More scenes, typical of a vaudeville. The head of a historic party, which has produced presidents of the Republic such as Jacques Chirac and Nicolas Sarkozy, quartered in his office and in rebellion. His lieutenants have dismissed him for wanting to make a pact with the extreme right. Eric Ciotti, president (or no longer) of Los Republicanos (LR), looks out the window and assures journalists from there: “I’m working.”
The only party that truly feels strong is Marine Le Pen’s National Rally (RN), triumphant on Sunday and which polls place in first position in the legislative elections. It is the only party that attracts personalities from the others. Ciotti is one. Another is Marion Maréchal, Le Pen’s niece. She headed the European list of Reconquista, the party of ultra talk show host Éric Zemmour. Now Maréchal has declared that he supports the RN in the legislative elections, along with four other MEPs elected from Reconquista. “It is the world record of betrayal,” Zemmour was outraged.

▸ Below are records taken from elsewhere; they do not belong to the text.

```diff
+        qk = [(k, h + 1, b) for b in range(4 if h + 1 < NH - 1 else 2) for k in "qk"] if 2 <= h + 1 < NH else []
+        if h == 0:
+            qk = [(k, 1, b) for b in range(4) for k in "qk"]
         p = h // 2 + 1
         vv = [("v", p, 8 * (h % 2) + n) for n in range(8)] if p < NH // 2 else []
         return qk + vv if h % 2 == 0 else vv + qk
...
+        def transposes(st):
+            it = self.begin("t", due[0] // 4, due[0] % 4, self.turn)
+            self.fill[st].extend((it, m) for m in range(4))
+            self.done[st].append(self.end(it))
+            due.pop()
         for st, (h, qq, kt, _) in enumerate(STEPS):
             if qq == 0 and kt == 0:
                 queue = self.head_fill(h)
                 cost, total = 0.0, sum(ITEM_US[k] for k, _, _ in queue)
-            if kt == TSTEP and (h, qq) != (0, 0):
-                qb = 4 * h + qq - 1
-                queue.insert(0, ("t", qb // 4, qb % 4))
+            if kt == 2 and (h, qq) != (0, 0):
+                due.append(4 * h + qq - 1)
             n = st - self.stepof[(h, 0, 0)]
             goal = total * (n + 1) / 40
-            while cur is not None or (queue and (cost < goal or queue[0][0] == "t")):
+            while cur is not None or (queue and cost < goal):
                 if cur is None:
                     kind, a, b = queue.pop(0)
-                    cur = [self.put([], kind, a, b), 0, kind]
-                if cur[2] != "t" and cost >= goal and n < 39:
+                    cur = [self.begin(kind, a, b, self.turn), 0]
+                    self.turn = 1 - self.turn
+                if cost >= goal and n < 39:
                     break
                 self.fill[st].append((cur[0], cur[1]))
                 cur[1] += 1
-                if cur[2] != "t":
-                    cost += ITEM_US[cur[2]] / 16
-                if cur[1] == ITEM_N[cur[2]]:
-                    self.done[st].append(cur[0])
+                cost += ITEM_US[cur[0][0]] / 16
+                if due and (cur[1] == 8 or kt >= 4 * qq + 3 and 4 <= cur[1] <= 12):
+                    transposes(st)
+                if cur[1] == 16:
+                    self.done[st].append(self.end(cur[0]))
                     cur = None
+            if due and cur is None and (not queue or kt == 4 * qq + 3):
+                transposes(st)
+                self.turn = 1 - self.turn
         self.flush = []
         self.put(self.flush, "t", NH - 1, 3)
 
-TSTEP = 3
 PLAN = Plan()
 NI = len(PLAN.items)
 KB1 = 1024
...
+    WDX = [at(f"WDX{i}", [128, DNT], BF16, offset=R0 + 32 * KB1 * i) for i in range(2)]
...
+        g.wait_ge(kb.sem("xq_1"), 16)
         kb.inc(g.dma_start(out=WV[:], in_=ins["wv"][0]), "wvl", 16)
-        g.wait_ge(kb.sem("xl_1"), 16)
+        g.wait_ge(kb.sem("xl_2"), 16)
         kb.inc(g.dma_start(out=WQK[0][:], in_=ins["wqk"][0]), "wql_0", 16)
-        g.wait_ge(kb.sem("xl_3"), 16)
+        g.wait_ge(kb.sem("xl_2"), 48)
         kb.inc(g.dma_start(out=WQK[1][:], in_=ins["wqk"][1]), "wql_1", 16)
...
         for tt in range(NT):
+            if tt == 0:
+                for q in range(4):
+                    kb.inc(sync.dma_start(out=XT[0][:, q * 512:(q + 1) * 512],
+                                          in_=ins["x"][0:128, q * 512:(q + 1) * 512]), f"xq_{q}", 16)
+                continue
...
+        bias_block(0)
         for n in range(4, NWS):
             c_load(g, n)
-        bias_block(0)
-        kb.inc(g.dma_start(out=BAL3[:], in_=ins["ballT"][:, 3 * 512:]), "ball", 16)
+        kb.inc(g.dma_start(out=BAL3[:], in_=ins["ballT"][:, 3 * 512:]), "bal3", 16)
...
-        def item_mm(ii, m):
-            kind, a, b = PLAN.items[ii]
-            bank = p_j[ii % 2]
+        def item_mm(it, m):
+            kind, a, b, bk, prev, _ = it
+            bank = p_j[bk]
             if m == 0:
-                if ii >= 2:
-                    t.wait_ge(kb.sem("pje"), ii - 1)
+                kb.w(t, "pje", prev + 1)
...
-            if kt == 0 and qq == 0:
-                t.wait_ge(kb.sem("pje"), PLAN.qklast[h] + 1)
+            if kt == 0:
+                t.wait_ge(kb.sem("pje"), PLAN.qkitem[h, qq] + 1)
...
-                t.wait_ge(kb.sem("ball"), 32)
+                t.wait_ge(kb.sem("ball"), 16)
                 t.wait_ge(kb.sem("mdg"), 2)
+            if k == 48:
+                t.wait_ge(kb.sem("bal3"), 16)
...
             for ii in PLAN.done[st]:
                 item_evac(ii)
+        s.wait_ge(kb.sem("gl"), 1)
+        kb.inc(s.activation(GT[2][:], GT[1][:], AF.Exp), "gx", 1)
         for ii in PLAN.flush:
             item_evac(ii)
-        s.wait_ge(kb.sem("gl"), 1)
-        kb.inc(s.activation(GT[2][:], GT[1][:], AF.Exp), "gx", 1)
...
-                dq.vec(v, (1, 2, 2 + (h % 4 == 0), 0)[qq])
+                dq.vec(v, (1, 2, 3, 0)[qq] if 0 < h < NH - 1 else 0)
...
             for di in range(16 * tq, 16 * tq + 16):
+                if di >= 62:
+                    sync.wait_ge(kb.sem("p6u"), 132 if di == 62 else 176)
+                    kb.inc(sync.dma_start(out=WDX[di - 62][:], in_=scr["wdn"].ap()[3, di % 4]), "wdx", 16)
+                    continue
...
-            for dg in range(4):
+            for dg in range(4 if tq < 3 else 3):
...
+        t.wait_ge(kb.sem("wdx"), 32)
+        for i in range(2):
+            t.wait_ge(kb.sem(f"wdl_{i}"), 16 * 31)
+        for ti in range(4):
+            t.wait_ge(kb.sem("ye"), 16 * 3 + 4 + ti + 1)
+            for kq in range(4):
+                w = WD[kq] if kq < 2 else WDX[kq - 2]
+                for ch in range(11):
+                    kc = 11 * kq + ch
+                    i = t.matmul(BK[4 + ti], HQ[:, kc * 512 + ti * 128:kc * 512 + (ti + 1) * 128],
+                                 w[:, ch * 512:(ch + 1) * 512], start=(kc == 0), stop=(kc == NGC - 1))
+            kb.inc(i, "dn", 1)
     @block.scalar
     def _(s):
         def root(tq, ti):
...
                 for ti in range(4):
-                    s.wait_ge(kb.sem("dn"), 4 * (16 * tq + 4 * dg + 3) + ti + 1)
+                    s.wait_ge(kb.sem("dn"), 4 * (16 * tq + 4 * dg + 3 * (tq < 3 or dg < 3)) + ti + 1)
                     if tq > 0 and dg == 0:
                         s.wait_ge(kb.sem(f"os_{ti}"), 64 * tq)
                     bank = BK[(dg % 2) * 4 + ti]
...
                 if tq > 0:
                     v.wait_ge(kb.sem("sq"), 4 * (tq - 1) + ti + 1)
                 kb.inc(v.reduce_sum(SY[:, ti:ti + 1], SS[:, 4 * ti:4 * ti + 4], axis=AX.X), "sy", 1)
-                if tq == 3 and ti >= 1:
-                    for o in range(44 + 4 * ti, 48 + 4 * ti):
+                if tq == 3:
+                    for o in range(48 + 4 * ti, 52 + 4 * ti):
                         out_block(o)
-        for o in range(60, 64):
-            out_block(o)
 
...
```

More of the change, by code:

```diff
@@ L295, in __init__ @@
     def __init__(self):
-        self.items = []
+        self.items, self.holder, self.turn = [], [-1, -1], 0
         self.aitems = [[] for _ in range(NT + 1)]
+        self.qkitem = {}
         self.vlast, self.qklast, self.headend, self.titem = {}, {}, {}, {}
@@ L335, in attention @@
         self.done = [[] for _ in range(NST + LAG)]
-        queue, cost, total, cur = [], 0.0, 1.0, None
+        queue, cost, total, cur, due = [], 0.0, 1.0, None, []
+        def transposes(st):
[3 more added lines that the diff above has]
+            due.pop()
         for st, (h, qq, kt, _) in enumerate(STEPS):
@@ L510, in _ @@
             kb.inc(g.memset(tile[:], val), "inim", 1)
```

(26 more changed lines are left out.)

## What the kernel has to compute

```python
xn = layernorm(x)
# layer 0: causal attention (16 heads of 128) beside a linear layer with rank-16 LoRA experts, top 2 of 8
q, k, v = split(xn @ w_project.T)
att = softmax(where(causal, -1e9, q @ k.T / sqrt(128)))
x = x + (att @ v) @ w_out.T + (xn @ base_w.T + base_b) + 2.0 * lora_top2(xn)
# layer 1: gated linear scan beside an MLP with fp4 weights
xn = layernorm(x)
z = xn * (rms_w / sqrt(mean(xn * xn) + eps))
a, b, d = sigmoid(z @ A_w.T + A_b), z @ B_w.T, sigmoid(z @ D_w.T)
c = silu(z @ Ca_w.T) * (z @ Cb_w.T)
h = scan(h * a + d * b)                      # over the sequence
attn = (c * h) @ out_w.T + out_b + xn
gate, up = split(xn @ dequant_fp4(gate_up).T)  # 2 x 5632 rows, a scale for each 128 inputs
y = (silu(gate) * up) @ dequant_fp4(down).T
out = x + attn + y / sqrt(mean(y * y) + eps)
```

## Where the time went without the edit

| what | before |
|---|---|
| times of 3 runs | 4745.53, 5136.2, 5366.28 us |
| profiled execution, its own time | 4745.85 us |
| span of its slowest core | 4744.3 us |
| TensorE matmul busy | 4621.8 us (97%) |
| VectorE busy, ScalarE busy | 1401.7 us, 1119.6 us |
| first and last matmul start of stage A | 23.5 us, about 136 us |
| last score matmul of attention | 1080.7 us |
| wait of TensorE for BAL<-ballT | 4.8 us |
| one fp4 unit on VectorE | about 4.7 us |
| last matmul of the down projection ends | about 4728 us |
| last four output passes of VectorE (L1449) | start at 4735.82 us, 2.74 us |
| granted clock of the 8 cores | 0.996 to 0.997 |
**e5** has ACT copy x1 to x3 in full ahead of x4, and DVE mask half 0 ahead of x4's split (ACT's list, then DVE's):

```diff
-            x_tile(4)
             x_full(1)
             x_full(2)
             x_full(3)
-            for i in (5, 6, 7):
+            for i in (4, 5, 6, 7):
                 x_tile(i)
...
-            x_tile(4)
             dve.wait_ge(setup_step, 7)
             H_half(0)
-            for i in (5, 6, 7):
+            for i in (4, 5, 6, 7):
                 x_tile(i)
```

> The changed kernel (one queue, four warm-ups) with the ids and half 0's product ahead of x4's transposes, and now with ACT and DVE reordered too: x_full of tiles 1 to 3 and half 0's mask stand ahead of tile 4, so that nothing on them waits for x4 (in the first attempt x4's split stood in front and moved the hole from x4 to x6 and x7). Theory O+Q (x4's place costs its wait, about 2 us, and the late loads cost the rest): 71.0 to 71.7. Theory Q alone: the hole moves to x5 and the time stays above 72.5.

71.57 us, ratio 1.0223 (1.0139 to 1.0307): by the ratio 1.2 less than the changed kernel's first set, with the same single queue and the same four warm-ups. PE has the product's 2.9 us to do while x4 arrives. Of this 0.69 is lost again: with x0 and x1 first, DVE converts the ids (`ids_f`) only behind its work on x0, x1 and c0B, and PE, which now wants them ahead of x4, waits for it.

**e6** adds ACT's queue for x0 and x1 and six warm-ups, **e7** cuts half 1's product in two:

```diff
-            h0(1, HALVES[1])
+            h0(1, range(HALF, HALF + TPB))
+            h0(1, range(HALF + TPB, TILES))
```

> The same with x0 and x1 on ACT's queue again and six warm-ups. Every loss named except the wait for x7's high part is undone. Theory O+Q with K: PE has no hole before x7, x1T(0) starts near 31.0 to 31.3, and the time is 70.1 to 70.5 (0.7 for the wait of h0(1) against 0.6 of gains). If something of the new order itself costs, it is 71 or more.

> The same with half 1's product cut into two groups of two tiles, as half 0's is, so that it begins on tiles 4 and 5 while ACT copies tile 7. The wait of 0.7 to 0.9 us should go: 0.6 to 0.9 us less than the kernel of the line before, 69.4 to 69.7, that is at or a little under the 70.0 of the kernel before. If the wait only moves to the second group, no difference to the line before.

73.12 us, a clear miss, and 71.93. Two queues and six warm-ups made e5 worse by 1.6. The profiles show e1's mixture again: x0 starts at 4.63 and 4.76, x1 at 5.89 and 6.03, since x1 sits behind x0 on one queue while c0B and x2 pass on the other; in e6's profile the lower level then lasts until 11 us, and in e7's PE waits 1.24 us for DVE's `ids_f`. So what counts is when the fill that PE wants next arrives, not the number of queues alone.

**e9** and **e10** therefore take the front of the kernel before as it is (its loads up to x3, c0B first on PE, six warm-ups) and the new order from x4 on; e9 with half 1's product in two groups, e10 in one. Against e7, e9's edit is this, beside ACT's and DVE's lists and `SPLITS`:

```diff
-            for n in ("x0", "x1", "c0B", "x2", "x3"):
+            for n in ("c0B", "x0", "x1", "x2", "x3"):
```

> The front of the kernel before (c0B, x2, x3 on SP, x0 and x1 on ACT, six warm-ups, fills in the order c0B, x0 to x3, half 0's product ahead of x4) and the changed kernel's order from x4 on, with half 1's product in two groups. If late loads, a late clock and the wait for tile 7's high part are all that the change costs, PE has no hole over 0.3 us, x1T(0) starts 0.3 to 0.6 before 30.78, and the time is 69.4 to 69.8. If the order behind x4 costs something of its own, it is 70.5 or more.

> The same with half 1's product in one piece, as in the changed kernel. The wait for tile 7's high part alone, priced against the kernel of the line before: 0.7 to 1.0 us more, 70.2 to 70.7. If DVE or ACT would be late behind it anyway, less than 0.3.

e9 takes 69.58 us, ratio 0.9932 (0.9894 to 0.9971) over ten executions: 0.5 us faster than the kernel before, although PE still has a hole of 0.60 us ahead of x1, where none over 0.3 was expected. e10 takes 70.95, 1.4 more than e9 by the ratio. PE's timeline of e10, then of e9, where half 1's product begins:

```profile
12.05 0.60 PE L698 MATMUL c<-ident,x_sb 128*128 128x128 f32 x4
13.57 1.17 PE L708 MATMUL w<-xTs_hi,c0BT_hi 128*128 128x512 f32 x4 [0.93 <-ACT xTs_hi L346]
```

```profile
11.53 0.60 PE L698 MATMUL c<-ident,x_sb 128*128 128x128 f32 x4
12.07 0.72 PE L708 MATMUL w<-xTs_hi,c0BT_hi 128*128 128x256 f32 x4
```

Everything changes, and fast. Today there are two parties with the name of Los Republicanos (LR), the formation of the traditional right twinned with the Spanish PP. One is the one that Ciotti says he still presides over. The other LR is that of the barons, the senators and the deputies (except Ciotti and another parliamentarian), and these republicans They expelled the leader on Wednesday. The two LRs, the ciottista and the others fight over the story on social networks. X’s account was in the hands of the anti-Ciotti for a few hours; that of Facebook, of the pro-Ciotti.
End of cycle
And the (still) presidential majority? There is an air of the end of the cycle. This majority is made up of the three parties that support Macron: his own, Renaissance, the centrist MoDem and the moderate conservative Horizons. Although they make up the first group in the National Assembly, they do not reach the absolute majority, and this is where part of the problems that led the president to end the legislature come from.
Since Sunday night, when Macron addressed the French to call for the polls, the majority seems paralyzed. Long faces, like those seen in the official black and white photos of Macron announcing the early election to his ministers on Sunday. Deputies who are beginning to distance themselves from Macron and think that he is no longer an asset, but a burden. Confusion even in the highest ranks of the State. “There was another way,” lamented the president of the National Assembly, the Macronist Yaël Braun-Pivet.
There is, therefore, a presidential majority, but it could disappear after the second round, on July 7. And once this has happened, and with a weakened president and in cohabitation with an opposition prime minister, what will remain of Macronism?